Saved data entries:

>>>>

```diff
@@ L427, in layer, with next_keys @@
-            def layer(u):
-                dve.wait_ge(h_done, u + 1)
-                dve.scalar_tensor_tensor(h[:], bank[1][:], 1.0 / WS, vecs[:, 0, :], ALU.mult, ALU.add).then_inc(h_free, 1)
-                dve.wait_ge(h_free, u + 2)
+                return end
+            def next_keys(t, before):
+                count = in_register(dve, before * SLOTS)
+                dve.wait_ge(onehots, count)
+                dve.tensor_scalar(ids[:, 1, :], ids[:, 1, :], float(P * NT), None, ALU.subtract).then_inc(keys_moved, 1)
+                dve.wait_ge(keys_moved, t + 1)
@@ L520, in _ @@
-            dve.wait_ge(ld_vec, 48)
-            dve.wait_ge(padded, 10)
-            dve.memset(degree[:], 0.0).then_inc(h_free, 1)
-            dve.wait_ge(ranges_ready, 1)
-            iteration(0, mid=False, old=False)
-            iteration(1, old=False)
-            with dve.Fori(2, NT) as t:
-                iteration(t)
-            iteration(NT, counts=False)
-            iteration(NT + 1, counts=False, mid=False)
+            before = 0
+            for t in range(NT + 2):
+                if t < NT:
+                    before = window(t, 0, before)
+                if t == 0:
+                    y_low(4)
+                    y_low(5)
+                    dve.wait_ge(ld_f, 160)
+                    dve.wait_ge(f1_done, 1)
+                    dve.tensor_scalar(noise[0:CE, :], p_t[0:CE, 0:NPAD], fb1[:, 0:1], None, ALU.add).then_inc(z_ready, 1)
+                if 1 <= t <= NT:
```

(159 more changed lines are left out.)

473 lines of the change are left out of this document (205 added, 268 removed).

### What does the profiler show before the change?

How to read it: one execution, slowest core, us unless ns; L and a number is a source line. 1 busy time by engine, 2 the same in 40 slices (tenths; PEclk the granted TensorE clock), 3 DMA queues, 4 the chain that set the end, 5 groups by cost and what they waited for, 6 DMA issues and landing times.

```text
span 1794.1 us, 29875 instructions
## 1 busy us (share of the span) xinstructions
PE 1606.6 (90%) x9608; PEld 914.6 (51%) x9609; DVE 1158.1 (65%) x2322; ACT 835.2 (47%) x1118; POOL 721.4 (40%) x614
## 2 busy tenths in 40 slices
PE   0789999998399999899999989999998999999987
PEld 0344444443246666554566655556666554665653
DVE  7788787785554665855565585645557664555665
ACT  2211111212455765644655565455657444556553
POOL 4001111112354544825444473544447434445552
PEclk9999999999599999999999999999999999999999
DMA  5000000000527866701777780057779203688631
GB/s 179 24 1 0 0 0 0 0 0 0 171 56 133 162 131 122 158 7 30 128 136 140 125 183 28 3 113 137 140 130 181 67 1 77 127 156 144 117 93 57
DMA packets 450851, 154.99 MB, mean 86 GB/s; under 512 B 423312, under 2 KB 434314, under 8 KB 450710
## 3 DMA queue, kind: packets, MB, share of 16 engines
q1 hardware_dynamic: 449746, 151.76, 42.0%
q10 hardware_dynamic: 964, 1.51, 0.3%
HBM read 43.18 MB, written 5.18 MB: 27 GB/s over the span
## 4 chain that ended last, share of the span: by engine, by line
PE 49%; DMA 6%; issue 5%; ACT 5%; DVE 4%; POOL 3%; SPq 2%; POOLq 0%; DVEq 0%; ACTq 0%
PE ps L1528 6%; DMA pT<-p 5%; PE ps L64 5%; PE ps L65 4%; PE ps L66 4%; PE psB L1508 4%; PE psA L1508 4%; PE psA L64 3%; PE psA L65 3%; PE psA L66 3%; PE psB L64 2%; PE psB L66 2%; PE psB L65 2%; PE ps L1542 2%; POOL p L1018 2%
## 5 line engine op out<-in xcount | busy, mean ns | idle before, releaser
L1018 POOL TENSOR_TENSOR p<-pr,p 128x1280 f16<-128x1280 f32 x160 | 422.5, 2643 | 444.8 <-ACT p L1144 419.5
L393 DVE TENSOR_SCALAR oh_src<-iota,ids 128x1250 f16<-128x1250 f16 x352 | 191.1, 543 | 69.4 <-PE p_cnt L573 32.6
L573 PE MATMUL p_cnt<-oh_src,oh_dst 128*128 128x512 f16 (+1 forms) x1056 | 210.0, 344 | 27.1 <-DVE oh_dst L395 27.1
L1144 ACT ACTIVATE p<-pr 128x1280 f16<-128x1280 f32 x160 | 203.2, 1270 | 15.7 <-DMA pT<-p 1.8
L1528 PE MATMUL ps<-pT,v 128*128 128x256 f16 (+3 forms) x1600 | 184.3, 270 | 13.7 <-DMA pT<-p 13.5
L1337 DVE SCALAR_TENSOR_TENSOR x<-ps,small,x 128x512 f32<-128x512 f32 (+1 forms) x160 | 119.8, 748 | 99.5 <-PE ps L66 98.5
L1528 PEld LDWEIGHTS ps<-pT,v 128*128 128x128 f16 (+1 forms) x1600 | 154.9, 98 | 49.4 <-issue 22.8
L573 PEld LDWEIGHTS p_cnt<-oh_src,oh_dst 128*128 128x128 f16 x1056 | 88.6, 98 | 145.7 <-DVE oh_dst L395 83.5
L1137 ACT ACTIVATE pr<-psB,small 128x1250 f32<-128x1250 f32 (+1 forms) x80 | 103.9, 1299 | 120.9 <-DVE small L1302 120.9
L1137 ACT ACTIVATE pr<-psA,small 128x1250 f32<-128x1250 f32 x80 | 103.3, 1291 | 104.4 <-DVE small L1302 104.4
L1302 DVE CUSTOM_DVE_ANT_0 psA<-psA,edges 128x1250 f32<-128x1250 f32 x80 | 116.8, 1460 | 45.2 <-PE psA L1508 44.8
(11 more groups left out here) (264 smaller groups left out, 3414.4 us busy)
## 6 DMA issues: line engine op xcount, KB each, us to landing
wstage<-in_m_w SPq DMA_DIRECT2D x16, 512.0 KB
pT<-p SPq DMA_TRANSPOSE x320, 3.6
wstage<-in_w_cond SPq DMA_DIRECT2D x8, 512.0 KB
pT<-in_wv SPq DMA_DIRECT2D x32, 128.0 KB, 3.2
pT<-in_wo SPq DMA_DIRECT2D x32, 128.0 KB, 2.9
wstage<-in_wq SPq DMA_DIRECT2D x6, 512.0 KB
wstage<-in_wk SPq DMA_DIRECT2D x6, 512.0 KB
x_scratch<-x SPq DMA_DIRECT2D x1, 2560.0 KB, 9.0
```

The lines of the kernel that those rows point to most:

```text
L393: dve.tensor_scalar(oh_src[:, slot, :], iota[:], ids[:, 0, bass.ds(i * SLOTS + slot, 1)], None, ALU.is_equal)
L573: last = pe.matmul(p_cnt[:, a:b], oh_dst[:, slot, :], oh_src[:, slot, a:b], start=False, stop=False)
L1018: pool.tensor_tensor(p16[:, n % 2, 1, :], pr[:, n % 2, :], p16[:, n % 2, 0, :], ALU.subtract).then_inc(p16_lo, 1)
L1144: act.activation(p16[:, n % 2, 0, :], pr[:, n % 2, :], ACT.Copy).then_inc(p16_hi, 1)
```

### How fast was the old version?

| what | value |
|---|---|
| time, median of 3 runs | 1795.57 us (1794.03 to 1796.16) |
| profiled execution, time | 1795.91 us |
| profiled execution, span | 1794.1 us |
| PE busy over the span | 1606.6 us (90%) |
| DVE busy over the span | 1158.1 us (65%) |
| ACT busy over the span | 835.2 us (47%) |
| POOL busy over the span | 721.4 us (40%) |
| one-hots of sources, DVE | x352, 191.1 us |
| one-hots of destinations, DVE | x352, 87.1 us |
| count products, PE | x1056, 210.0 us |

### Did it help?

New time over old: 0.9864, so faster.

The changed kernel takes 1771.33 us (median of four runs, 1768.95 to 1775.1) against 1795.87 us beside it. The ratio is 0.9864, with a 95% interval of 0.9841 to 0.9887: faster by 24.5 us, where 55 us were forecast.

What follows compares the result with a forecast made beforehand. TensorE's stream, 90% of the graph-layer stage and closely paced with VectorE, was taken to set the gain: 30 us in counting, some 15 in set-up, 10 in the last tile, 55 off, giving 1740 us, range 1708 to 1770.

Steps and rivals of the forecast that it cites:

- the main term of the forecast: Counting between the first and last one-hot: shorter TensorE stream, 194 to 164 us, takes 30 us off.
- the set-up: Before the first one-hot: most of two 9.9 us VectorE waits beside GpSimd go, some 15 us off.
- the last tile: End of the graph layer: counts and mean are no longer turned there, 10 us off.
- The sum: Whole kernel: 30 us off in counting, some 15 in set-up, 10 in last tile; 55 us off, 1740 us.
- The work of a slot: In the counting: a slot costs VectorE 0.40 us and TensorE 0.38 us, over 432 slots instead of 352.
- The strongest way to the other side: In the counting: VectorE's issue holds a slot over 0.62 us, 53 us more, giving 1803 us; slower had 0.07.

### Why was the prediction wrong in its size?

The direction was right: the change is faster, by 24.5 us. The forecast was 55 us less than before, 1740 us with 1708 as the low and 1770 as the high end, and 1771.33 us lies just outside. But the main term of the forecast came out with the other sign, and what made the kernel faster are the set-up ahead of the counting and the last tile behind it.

<<<<

▶ PROBLEM
An exact copy of the lines above, from the one containing "### How fast was the old version?" through the one containing "x1056, 210.0 us |", is the whole of the answer.

▶ THE COMPLETED TASK
### How fast was the old version?

| what | value |
|---|---|
| time, median of 3 runs | 1795.57 us (1794.03 to 1796.16) |
| profiled execution, time | 1795.91 us |
| profiled execution, span | 1794.1 us |
| PE busy over the span | 1606.6 us (90%) |
| DVE busy over the span | 1158.1 us (65%) |
| ACT busy over the span | 835.2 us (47%) |
| POOL busy over the span | 721.4 us (40%) |
| one-hots of sources, DVE | x352, 191.1 us |
| one-hots of destinations, DVE | x352, 87.1 us |
| count products, PE | x1056, 210.0 us |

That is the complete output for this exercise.